Santé

C’est mon histoire de Noël : « Avec elle ce fut comme une évidence »

JaMAIS COMME MA MÈRE, jamais d’enfants

J’ai été prise d’un fou rire. On était le 24 décembre, c’était l’an dernier, et, l’espace d’un instant, je me suis crue téléportée dans les réveillons de mon enfance : le sapin trône au milieu du salon, la table est longue, la nappe est blanche. Pas peu fière, je souris, et, intérieurement, je dis à mes parents : « Vous voyez, je reste une bonne fifille malgré tout. » Malgré Marie, mon amoureuse, qui court partout, qui veut que tout soit parfait, et que j’adore. Malgré Roman, Noé, Margot, ses enfants, en grappe sur mes genoux. Et malgré le fait que, moi, des enfants, je n’ai jamais voulu en avoir…

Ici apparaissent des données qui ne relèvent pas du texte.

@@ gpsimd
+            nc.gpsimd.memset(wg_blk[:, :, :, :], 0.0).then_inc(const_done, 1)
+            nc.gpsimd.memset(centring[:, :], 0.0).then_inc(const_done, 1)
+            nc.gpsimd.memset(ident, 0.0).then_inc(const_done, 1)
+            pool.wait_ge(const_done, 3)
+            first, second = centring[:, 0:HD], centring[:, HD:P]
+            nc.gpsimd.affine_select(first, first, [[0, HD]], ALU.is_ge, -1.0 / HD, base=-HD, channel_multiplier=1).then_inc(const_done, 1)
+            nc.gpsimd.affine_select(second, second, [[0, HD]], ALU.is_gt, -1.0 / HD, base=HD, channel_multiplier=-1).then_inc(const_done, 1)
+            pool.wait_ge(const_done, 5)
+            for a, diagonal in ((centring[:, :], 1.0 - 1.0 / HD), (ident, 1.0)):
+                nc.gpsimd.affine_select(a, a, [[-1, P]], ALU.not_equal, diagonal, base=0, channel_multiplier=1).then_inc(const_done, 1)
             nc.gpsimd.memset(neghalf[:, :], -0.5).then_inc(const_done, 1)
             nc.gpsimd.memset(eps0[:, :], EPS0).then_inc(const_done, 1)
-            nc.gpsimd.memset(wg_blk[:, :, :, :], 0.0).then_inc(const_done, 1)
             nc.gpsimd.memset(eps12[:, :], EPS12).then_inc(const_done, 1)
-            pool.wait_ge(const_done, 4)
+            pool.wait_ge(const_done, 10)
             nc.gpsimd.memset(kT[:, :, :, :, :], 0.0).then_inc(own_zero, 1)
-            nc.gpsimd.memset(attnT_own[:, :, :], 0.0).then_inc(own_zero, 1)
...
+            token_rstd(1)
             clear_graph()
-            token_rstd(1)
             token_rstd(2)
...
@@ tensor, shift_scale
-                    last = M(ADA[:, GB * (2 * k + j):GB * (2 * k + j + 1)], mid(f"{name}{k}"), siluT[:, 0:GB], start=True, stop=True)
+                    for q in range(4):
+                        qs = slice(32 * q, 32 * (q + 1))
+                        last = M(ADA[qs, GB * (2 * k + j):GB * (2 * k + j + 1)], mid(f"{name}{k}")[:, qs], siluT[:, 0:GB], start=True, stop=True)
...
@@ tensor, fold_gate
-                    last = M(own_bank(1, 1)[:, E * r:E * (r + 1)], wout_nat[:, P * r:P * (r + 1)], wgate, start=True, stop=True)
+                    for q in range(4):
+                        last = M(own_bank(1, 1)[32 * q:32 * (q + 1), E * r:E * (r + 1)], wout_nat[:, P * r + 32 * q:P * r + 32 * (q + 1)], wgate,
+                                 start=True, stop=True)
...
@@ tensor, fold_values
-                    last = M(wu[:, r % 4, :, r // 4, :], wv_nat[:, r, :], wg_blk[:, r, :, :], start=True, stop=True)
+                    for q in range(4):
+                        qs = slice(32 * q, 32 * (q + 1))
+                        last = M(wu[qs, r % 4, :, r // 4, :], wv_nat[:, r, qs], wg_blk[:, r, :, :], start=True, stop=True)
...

J’ai grandi dans une petite ville de l’Allier. Mon père, commercial, était toujours sur les routes, et ma mère trimait, du soir au matin. Trois enfants, toute seule, c’est un sacré boulot ! Elle était tout le temps crevée, elle avait mal partout… Très vite, j’ai pensé : « Jamais comme elle, jamais d’enfants. » La seule chose qu’on avait en commun, toutes les deux, c’était le goût de la lecture. Et c’était le seul plaisir que je la voyais prendre, quand on était tous couchés et qu’elle pouvait enfin se poser. Dès qu’elle avait le dos tourné, j’attrapais ses livres et les lisais en cachette. Ça n’était pas de la grande littérature, mais peu importe : c’était, surtout, d’autres vies que la mienne. À l’adolescence, j’étais devenue l’intello de la famille, quand mes deux petits frères ressemblaient de plus en plus à mon père : ça parle rugby, ça rit très fort, ça se tape sur les cuisses, et, officiellement, ça ne pleure jamais – ah ben non, ça, c’est pour les « tapettes »… les « tarlouzes »… les « pédés ».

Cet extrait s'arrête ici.